You can then load the 5D dataset using OpenEO:

```python
from openeo.local import LocalConnection

conn = LocalConnection("")
ds = conn.load_stac("DATA_5D/items/DATA_5D.json").execute()

> <xarray.DataArray (bands: 1, time: 216, level: 2, y: 96, x: 161, number: 25)> Size: 167MB
> dask.array<stack, shape=(1, 216, 2, 96, 161, 25), dtype=int8, chunksize=(1, 54, 1, 24, 81, 13), chunktype=numpy.ndarray>
> Coordinates:
>   * level        (level) int32 8B 500 850
>   * number       (number) int64 200B 0 1 2 3 4 5 6 7 ... 17 18 19 20 21 22 23 24
>     spatial_ref  int64 8B ...
>   * time         (time) datetime64[ns] 2kB 2016-01-01 2016-01-02 ... 2016-08-03
>   * x            (x) float64 1kB 5.084 5.151 5.218 5.285 ... 15.69 15.76 15.82
>   * y            (y) float64 768B 43.62 43.69 43.75 43.82 ... 49.86 49.93 50.0
>   * bands        (bands) object 8B 'z'
> Attributes:
>     CDI:          Climate Data Interface version 2.0.4 (https://mpimet.mpg.de...
>     CDO:          Climate Data Operators version 2.0.4 (https://mpimet.mpg.de...
>     Conventions:  CF-1.6
>     history:      Tue Feb 27 09:39:09 2024: cdo remapbil,/mnt/CEPH_PROJECTS/I...
```

#### Generate STAC from xarray Dataset (netCDF)

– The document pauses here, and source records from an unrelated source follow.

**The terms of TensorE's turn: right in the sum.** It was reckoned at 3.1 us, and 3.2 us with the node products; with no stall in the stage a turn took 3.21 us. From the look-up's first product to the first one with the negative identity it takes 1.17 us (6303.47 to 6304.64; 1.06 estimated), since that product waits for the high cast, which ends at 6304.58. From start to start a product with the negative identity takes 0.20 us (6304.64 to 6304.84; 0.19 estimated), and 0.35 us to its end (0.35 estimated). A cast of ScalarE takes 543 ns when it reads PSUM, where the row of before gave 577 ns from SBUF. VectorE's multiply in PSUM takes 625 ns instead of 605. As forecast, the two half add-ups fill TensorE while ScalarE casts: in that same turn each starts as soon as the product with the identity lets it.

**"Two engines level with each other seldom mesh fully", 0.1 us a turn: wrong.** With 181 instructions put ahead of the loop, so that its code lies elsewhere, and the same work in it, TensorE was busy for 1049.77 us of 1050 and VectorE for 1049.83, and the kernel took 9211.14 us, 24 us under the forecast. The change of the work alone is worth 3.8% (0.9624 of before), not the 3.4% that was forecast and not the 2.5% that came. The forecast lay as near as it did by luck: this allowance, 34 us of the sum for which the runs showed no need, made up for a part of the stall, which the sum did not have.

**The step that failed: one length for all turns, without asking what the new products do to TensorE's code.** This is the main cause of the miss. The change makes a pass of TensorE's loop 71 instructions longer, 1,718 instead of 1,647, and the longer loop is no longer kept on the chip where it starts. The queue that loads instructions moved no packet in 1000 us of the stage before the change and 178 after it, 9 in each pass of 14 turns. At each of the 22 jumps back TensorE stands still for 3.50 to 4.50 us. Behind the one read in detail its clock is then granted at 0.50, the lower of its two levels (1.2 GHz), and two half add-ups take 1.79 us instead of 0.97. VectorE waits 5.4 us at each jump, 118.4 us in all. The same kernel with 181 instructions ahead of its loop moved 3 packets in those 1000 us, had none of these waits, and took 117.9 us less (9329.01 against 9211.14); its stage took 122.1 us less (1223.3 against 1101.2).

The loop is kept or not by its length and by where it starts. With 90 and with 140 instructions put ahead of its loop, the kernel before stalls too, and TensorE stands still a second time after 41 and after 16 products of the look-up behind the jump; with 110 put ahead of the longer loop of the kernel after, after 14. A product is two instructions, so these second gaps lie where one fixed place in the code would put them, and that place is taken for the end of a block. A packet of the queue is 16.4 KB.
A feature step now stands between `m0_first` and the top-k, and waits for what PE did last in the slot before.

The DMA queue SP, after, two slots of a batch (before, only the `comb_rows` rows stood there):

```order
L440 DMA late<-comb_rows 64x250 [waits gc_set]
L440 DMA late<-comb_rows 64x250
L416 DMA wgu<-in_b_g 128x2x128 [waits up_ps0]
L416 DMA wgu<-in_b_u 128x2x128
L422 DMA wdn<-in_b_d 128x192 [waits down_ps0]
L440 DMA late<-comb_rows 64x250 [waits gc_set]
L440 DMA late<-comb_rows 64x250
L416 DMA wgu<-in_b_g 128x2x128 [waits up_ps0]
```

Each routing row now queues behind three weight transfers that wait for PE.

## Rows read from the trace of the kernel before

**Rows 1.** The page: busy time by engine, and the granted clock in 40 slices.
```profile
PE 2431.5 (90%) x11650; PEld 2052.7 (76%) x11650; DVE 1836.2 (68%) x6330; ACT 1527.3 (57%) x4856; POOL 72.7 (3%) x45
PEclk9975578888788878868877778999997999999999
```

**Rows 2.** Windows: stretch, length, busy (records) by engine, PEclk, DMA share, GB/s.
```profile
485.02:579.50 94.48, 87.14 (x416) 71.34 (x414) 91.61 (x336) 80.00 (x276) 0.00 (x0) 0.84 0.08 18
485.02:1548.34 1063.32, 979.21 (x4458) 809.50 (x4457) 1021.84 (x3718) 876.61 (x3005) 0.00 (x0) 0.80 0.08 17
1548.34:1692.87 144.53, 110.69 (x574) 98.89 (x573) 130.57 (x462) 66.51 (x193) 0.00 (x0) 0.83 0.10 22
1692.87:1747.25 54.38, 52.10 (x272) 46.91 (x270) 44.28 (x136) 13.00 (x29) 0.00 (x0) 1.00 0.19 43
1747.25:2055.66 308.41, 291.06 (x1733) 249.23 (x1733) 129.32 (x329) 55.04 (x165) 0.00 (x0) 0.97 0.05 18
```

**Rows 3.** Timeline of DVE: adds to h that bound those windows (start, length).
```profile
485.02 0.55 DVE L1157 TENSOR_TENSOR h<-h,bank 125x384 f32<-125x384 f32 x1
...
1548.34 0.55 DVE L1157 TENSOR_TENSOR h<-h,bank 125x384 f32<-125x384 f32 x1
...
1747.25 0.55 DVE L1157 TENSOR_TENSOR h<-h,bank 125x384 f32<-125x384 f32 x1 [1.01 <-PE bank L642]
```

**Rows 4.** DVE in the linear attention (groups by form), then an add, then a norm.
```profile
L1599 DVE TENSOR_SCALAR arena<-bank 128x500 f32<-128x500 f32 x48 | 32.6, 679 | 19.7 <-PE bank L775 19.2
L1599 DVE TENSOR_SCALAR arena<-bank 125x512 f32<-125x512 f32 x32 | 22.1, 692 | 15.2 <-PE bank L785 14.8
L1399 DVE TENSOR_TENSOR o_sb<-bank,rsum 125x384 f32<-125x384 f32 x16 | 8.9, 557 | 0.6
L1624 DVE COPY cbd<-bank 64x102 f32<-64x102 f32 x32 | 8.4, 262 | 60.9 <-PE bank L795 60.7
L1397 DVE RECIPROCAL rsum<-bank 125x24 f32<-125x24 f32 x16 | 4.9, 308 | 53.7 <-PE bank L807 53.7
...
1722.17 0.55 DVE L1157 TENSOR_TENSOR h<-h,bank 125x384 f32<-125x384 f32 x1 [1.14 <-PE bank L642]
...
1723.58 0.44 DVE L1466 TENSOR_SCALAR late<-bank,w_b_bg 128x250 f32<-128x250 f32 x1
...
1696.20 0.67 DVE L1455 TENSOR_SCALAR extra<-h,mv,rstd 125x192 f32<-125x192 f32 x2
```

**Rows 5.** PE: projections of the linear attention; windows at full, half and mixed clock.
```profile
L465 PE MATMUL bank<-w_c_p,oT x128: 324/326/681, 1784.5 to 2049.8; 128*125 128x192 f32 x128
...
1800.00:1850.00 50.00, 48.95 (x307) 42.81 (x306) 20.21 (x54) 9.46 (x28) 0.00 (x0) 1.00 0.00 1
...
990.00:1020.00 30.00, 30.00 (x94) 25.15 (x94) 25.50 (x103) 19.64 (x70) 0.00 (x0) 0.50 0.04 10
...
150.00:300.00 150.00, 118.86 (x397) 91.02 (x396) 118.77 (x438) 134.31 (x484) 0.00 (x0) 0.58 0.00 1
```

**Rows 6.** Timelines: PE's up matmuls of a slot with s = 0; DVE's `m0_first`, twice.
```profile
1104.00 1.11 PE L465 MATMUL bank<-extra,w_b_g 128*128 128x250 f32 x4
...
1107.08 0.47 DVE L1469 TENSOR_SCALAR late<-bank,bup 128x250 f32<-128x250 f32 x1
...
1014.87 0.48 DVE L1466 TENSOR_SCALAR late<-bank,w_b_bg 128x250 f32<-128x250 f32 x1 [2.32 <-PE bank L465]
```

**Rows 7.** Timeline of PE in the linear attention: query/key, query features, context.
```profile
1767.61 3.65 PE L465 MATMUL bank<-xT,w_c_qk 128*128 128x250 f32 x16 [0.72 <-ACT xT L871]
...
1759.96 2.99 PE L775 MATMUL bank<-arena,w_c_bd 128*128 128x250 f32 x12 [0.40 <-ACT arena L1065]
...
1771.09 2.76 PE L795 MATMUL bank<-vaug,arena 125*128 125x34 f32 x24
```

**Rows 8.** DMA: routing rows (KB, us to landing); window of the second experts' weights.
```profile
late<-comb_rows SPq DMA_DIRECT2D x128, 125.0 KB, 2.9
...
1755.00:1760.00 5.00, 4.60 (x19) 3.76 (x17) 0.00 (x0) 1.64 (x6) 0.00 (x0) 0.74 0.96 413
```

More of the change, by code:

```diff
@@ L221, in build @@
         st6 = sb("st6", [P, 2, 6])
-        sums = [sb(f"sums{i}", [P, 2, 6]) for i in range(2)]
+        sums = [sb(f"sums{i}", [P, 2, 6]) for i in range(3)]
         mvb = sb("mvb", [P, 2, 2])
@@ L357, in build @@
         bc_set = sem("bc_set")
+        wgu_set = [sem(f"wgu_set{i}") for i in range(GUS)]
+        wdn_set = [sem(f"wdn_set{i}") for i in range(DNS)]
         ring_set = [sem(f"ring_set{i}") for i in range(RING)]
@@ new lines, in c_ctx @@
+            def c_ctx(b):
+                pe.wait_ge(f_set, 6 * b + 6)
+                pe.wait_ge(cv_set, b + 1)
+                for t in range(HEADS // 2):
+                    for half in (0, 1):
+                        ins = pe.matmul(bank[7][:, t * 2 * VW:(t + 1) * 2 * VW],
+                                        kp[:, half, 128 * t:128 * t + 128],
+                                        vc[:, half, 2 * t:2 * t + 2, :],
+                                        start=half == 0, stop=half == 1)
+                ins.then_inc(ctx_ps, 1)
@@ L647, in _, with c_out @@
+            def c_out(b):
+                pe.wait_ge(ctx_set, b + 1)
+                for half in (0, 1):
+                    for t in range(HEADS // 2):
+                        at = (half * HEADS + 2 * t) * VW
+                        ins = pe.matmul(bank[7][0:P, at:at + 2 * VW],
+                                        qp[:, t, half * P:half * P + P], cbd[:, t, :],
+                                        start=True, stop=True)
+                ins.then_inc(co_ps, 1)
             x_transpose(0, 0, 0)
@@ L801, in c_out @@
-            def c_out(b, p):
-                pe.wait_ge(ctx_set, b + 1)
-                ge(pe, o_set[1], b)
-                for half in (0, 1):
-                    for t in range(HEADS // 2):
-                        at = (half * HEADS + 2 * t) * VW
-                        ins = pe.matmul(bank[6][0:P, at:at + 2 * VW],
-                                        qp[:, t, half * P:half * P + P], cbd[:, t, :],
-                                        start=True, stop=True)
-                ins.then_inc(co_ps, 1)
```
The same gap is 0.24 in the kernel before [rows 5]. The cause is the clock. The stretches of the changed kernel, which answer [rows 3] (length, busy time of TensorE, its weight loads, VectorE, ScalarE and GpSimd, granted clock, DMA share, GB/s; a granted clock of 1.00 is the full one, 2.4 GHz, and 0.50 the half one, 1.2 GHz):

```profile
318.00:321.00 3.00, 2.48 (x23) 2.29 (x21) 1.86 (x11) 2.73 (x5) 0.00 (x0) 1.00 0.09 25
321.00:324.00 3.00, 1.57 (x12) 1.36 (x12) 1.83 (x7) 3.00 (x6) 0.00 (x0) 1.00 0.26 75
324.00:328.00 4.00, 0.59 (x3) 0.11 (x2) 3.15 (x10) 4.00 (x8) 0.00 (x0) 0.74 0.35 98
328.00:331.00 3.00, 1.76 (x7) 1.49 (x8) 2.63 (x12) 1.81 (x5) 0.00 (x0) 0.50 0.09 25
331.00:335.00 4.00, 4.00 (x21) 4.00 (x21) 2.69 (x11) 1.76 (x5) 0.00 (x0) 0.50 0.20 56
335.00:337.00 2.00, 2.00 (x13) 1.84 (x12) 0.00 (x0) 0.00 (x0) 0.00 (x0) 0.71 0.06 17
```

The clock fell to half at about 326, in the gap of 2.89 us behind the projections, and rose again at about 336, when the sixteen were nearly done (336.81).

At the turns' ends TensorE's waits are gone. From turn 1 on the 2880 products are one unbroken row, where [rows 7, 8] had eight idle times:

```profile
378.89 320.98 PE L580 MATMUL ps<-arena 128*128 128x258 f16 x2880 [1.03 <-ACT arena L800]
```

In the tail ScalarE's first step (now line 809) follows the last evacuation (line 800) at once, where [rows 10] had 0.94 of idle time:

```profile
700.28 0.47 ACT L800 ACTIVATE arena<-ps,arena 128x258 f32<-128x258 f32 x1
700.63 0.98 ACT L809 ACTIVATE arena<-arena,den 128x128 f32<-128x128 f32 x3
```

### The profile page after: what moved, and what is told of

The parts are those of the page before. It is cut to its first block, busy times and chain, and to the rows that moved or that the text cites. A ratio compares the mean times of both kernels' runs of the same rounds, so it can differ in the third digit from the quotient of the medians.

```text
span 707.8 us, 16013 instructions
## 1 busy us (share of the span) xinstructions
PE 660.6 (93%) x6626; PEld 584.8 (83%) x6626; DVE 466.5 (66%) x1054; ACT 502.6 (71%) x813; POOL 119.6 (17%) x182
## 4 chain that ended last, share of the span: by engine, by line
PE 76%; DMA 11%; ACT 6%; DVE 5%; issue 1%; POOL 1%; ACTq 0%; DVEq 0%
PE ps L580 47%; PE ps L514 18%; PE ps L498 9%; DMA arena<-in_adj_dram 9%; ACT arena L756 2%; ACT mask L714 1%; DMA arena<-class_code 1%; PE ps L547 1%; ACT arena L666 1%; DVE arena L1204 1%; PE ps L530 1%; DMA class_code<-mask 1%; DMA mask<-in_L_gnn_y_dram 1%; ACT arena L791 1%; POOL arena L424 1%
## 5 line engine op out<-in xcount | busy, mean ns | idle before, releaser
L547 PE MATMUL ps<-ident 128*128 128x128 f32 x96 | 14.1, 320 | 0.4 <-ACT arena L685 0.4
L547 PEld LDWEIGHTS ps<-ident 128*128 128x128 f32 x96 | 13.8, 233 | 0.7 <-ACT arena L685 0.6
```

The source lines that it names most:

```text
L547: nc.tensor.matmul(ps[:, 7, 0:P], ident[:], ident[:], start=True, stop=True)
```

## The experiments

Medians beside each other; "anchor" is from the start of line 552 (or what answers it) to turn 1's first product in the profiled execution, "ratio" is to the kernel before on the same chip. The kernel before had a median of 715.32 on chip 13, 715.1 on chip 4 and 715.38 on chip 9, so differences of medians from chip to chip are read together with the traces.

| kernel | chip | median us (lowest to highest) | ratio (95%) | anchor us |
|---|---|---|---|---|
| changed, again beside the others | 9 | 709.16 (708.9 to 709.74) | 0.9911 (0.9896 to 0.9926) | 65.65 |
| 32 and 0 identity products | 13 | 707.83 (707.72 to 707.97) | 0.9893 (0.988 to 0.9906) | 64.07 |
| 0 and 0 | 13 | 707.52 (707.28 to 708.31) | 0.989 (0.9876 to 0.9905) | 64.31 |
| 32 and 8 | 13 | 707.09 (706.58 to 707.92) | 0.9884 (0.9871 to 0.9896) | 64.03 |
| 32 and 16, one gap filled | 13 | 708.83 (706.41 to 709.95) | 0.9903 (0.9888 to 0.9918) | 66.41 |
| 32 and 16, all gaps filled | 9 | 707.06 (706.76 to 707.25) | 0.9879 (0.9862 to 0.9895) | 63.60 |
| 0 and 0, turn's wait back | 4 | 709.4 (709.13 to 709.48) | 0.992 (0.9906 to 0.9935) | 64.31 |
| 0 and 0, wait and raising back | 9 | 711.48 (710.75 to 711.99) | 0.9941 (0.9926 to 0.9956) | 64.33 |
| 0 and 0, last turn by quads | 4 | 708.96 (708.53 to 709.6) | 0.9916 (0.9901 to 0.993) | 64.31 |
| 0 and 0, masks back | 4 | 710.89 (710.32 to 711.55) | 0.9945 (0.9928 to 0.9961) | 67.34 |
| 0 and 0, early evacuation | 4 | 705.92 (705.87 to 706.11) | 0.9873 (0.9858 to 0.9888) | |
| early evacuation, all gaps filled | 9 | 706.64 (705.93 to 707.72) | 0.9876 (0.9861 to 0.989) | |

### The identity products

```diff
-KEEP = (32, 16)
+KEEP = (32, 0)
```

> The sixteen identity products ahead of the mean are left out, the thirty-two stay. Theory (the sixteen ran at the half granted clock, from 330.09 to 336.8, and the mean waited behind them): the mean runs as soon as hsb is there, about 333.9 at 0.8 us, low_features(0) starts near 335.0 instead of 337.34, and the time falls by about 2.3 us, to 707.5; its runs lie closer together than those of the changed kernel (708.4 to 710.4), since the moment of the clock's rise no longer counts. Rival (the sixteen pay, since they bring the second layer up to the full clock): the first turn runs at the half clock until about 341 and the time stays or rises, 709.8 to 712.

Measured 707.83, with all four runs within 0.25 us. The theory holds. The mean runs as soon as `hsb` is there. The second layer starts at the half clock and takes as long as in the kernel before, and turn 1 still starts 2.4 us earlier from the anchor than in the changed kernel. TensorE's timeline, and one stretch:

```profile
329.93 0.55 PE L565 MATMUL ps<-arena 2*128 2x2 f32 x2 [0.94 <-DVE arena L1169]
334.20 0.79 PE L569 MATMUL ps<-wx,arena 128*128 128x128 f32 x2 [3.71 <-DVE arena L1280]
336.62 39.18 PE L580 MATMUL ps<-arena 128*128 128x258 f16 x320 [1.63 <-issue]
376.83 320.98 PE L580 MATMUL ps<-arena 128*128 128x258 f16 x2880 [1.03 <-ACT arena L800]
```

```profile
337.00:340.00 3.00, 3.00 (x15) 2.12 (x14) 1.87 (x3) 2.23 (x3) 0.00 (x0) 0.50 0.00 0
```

Use an existing xarray Dataset to generate STAC items in netCDF format:

```python
import xarray as xr
from raster2stac import Raster2STAC

ds = xr.open_dataset("S2_L2A_sample.nc")

rs2stac = Raster2STAC(
    data=ds,  # The xarray Dataset which will be converted
    collection_id="SENTINEL2_L2A_SAMPLE",  # The Collection id we want to set
    collection_url="https://stac.eurac.edu/collections/",  # The URL where the collection will be exposed
    output_folder="SENTINEL2_L2A_SAMPLE_STAC"
).generate_netcdf_stac()
```

#### Generate ZARR STAC from xarray Dataset

Use an existing xarray Dataset to generate STAC items in ZARR format:

```python
import xarray as xr
from datetime import datetime, timezone
from raster2stac import Raster2STAC
import logging
import os
import numpy as np

rs2stac = Raster2STAC(
    data=ds,
    collection_id="R2S_TEST_COLLECTION",
    collection_url="https://10.8.244.74:8082/collections/",
    item_prefix="R2S_TEST",
    output_folder="S2_L2A_sample_ZARR_dataset",
    description="Test Collection",
    title="Raster2STAC Test Collection",
    keywords=["test", "stac", "collection"],
    providers=[
        {
            "url": "https://www.eurac.edu",
            "name": "Eurac Research",
            "roles": ["producer"],
        }
    ],
    stac_version="1.0.0",
    s3_upload=False,
    license="CC-BY-4.0",
    sci_citation="Test citation",
).generate_zarr_stac(item_id="S2_L2A_sample_ZARR")
```

## Key Features

- Convert netCDF files to COG, netCDF, or ZARR formats
- Generate STAC-compliant items and collections
- Support for both file paths and xarray Dataset objects
- Process multiple netCDF files as a list
- Flexible metadata configuration
- Multiple output format options
- Easy data loading using pystac_client and odc.stac
- Integration with STAC APIs and clients

## Common Workflow

A typical workflow with raster2stac involves:

1. Convert your raster data to STAC-compliant assets using Raster2STAC
2. Generate STAC collection and items in your desired format (COG/netCDF/ZARR)
3. Publish or serve the STAC metadata
4. Load and use the data through STAC clients using pystac_client and odc.stac
5. Integrate with STAC catalogs and APIs for discovery and access

## License

This project is distributed with MIT license - see 'LICENSE' for details.